Fanwood Councilman and author Tom Kranz Credits: John Mooney
Young Tom Kranz (right) producing a TV segment in Chile. Credits: Tom Kranz
Tom Kranz (right) covered the Philadelphia police's conflict with MOVE, a black liberation group in the 1980s. Credits: Courtesy of Tom Kranz
Tom Kranz (center) in the newsroom at CBS HQ at the 1998 Winter Olympics in Nagano, Japan. Credits: Courtesy of Tom Kranz
Colleen Mahr swore in Councilman Tom Kranz in 2017 as his wife, Marianne, held the bible. Credits: John Mooney
Tom Kranz is a longtime volunteer on the Fanwood Rescue Squad.
Tom Kranz at the 2004 Republican National Convention, with Ed Helms and Samantha Bee who, at the time, were reporting or The Daily Show with Jon Stewart.
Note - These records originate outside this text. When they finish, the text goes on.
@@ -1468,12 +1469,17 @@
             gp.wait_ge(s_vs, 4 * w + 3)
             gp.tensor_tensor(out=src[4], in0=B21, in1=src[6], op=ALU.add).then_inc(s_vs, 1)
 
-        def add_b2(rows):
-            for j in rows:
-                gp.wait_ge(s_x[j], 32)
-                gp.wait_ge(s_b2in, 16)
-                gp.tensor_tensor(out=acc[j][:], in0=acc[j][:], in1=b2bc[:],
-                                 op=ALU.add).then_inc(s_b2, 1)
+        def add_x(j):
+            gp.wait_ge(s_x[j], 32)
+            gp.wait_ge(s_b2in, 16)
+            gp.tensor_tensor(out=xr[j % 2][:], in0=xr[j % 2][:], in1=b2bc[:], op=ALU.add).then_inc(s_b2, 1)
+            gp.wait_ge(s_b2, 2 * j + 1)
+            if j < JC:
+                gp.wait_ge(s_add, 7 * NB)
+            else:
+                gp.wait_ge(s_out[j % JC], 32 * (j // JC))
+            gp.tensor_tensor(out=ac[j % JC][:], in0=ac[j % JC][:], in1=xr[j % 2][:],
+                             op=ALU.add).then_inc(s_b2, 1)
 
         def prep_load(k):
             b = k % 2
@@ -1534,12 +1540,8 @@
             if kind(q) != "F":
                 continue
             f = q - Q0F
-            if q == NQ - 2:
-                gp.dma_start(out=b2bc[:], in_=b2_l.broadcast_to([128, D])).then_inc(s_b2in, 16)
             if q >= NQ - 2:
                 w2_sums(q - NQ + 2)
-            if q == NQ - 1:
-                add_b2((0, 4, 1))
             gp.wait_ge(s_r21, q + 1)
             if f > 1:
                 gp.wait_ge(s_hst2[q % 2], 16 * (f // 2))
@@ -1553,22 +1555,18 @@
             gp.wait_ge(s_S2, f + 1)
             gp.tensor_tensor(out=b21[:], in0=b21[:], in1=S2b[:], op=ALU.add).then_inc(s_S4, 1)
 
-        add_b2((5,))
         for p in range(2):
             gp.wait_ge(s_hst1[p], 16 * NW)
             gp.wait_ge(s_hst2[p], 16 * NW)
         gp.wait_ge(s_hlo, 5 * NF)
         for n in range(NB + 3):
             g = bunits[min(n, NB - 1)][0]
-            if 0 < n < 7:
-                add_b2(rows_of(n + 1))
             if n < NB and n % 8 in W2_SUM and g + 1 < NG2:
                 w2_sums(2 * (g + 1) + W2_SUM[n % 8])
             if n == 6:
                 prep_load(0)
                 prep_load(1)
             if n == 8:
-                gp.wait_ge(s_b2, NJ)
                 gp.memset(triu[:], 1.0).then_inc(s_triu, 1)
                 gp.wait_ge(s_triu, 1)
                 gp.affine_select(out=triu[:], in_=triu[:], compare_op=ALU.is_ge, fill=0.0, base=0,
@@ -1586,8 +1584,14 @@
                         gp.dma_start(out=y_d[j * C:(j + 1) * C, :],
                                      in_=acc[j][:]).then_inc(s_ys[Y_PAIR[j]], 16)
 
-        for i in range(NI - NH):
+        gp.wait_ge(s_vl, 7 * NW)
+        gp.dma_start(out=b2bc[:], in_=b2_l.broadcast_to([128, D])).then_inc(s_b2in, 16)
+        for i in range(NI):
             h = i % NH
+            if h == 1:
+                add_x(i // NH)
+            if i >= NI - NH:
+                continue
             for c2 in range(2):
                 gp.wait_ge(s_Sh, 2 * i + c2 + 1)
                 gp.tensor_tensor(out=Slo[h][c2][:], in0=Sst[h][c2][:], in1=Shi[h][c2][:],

Credits: Courtesy of Tom Kranz

FANWOOD, NJ -- Fanwood Councilman Tom Kranz has published his first novel, Budland, the story of how Bud Remmick, a successful TV assignment editor, went from newsroom manager to prison inmate.  

Remmick's plan sounded good on paper: do the time for killing his blackmailing, abusive boss, get out in a few years, and move on with his life. But the realities of prison -- including a near-fatal attack and the strain on his loyal wife -- force him to face his lifelong denial of a deep-rooted anger that not even he can fully fathom.

"I know it's a leap of faith to read a first-time novel, but I think you may be pleasantly surprised," Kranz says. "My main character is in prison, which he first considers a temporary setback, but then becomes lost in his own anger."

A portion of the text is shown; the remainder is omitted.